L Catterton’s SPAC completes merger with luxury EV maker Lotus Tech

L Catterton Asia Acquisition (LCAA), the special purpose acquisition company (SPAC) of consumer-focused private equity firm L Catterton Asia, has officially merged with Lotus Technology, the luxury electric vehicle arm of sports car brand Lotus.

The merger comes a year after the deal was first publicly announced following approval from their respective board of directors. The merged entity will list on the Nasdaq and have an enterprise value of about $5.4 billion.

Lotus Technology is part of British sports car maker Lotus Group which is in turn owned jointly by Chinese automaker Geely and Malaysia’s Etika Automotive.

Following the deal, all existing Lotus Tech shareholders, including Geely Holding, Etika, and NIO Capital, are expected to retain their shares in Lotus Tech and own a total of about 78.7% of the equity of the combined company.

The completion of the merger comes less than two months after the China-based Lotus Technology said it secured $870 million in financing based on a $5.5 billion valuation.

LCAA is a blank cheque company incorporated to effect a merger, capital stock exchange, asset acquisition, stock purchase, reorganisation or similar business combination with one or more businesses or entities.

LCAA raised $250 million when it went public in 2021.

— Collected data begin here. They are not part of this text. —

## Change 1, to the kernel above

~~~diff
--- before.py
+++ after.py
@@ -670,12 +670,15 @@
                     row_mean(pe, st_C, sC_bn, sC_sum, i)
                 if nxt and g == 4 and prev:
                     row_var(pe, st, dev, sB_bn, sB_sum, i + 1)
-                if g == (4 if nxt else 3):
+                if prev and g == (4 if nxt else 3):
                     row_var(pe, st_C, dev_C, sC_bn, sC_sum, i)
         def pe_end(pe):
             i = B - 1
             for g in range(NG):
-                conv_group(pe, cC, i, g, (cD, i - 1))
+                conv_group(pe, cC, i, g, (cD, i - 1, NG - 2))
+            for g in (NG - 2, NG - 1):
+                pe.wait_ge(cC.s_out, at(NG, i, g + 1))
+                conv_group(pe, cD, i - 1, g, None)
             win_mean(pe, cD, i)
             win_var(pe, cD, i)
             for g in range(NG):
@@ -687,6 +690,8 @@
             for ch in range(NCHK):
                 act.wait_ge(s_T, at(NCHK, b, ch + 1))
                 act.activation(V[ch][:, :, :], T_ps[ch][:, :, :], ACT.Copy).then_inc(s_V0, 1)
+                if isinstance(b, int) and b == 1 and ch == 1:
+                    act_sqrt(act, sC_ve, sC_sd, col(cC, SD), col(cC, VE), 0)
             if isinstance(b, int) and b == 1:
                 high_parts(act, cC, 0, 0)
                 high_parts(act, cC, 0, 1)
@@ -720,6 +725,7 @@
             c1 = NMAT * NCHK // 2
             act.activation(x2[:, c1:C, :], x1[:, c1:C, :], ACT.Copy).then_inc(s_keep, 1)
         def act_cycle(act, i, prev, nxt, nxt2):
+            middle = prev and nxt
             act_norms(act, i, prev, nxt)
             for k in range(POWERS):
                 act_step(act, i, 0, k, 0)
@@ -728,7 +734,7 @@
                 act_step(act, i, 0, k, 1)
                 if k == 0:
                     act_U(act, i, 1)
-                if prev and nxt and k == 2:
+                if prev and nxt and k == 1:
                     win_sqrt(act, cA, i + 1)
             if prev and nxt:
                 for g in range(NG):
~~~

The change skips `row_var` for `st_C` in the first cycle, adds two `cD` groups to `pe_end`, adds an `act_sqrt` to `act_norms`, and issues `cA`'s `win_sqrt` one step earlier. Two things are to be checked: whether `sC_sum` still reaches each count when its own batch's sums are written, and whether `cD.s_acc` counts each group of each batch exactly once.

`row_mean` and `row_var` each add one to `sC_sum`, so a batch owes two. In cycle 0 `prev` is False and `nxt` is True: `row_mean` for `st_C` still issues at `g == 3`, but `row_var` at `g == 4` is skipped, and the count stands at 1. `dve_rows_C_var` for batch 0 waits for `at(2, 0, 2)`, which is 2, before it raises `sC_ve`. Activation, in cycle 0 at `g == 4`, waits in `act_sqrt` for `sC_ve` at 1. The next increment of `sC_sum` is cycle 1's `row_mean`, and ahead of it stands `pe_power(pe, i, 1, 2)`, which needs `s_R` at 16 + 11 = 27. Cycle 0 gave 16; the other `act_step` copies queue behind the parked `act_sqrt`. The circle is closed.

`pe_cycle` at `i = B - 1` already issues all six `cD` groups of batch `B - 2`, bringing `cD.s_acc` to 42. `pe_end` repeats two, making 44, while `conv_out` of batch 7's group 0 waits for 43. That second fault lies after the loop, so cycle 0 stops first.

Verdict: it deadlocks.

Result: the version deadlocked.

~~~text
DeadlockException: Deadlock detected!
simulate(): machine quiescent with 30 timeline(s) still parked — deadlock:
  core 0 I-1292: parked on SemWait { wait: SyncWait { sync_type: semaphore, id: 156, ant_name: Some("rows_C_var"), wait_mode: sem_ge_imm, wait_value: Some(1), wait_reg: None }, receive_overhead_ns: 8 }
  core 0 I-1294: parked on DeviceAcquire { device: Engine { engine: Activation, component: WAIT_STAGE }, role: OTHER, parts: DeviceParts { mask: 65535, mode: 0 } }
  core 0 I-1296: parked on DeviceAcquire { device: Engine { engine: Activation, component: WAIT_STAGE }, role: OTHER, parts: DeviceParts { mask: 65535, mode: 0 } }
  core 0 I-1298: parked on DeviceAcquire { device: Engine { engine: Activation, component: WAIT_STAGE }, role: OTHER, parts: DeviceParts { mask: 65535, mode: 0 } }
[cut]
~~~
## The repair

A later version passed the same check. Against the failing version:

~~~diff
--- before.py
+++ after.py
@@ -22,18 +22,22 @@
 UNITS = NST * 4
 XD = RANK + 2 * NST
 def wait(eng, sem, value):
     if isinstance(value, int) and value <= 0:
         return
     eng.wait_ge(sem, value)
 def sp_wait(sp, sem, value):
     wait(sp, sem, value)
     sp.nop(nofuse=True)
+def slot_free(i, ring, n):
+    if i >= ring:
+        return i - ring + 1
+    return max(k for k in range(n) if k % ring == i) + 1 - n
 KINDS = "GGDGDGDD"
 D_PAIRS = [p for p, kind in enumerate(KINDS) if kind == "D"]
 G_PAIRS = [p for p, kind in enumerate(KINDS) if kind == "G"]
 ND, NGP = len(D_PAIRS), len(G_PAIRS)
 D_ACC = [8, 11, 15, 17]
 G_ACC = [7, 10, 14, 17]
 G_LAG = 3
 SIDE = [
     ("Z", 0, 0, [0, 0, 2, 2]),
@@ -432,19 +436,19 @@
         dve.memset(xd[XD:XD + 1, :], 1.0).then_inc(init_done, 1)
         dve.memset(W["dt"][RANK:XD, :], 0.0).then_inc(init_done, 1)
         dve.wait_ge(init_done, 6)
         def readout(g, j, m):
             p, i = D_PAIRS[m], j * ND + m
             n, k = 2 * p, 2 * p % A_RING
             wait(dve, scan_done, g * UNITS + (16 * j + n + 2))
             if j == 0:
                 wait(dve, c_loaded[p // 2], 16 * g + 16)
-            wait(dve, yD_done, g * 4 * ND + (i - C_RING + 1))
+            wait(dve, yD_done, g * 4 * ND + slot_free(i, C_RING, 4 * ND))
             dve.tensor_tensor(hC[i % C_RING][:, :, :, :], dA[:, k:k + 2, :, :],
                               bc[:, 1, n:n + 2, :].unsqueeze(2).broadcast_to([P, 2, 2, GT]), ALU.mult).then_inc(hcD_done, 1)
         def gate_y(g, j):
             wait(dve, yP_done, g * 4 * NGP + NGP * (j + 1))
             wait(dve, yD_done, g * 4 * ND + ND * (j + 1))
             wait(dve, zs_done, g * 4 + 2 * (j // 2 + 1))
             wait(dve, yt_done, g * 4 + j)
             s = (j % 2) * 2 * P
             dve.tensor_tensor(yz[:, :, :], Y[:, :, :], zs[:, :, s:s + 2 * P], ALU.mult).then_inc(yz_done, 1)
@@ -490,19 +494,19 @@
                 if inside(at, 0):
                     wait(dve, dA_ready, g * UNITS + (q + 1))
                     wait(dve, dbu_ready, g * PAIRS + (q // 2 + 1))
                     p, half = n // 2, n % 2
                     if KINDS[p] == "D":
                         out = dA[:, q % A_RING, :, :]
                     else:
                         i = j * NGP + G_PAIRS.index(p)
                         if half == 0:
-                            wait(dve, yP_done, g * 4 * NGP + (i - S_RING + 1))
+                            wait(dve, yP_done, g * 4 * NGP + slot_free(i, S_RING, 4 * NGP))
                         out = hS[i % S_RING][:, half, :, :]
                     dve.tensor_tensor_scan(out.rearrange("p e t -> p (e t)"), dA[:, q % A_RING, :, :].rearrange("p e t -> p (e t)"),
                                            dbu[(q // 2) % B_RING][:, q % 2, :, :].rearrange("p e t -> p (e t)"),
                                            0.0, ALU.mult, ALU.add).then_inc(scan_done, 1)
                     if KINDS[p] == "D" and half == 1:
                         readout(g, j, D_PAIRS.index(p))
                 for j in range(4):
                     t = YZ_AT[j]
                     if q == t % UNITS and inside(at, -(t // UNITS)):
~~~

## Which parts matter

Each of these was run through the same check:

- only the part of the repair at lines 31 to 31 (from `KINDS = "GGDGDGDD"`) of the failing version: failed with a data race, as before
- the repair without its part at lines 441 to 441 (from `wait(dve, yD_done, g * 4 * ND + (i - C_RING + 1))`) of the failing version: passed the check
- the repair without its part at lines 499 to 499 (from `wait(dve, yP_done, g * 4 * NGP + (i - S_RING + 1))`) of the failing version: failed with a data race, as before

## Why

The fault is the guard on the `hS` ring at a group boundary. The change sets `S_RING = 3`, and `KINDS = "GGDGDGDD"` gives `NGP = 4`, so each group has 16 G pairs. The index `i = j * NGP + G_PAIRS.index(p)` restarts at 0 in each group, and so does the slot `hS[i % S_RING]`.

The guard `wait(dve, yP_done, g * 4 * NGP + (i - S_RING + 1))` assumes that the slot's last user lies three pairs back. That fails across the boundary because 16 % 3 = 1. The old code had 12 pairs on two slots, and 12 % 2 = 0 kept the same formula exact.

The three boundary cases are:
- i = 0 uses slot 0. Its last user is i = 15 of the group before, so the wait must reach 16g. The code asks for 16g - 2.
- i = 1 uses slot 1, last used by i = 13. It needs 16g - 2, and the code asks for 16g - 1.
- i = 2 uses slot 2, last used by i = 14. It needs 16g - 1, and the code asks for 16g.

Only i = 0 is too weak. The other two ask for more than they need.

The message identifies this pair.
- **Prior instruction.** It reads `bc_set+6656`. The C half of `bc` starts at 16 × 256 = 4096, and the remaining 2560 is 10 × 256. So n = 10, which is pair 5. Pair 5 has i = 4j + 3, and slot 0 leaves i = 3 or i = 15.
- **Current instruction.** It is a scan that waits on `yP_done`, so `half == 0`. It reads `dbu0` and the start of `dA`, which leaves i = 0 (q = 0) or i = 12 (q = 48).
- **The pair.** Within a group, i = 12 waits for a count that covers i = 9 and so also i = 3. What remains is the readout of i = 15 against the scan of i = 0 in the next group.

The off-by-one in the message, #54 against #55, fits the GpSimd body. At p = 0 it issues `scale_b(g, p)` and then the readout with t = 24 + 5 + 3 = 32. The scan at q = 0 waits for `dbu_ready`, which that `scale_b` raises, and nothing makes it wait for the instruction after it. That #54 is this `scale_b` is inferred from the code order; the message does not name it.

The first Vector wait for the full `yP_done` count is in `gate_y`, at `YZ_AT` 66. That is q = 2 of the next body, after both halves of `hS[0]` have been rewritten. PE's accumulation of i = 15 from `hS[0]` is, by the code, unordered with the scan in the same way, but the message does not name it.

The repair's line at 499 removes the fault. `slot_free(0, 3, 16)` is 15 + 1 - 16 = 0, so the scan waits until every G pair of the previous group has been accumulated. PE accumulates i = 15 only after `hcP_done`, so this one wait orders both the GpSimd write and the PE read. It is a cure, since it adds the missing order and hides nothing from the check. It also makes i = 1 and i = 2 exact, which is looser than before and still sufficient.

A SPAC is a company that raises money through an IPO to merge with another firm, allowing the latter to list more quickly. It typically acquires a firm as quickly as four to five months and is given up to two years to seek targets, or it will have to return all the money to public shareholders.

According to EY’s Global IPO Trends 2023, SPACs continued to retreat in 2023, with 29 SPAC IPOs raising $3.7 billion last year against 86 SPAC IPOs that raised $13.4 billion in 2022. EY said more than 140 active SPACs are seeking a merger partner and 132 SPACs have announced mergers in 2023.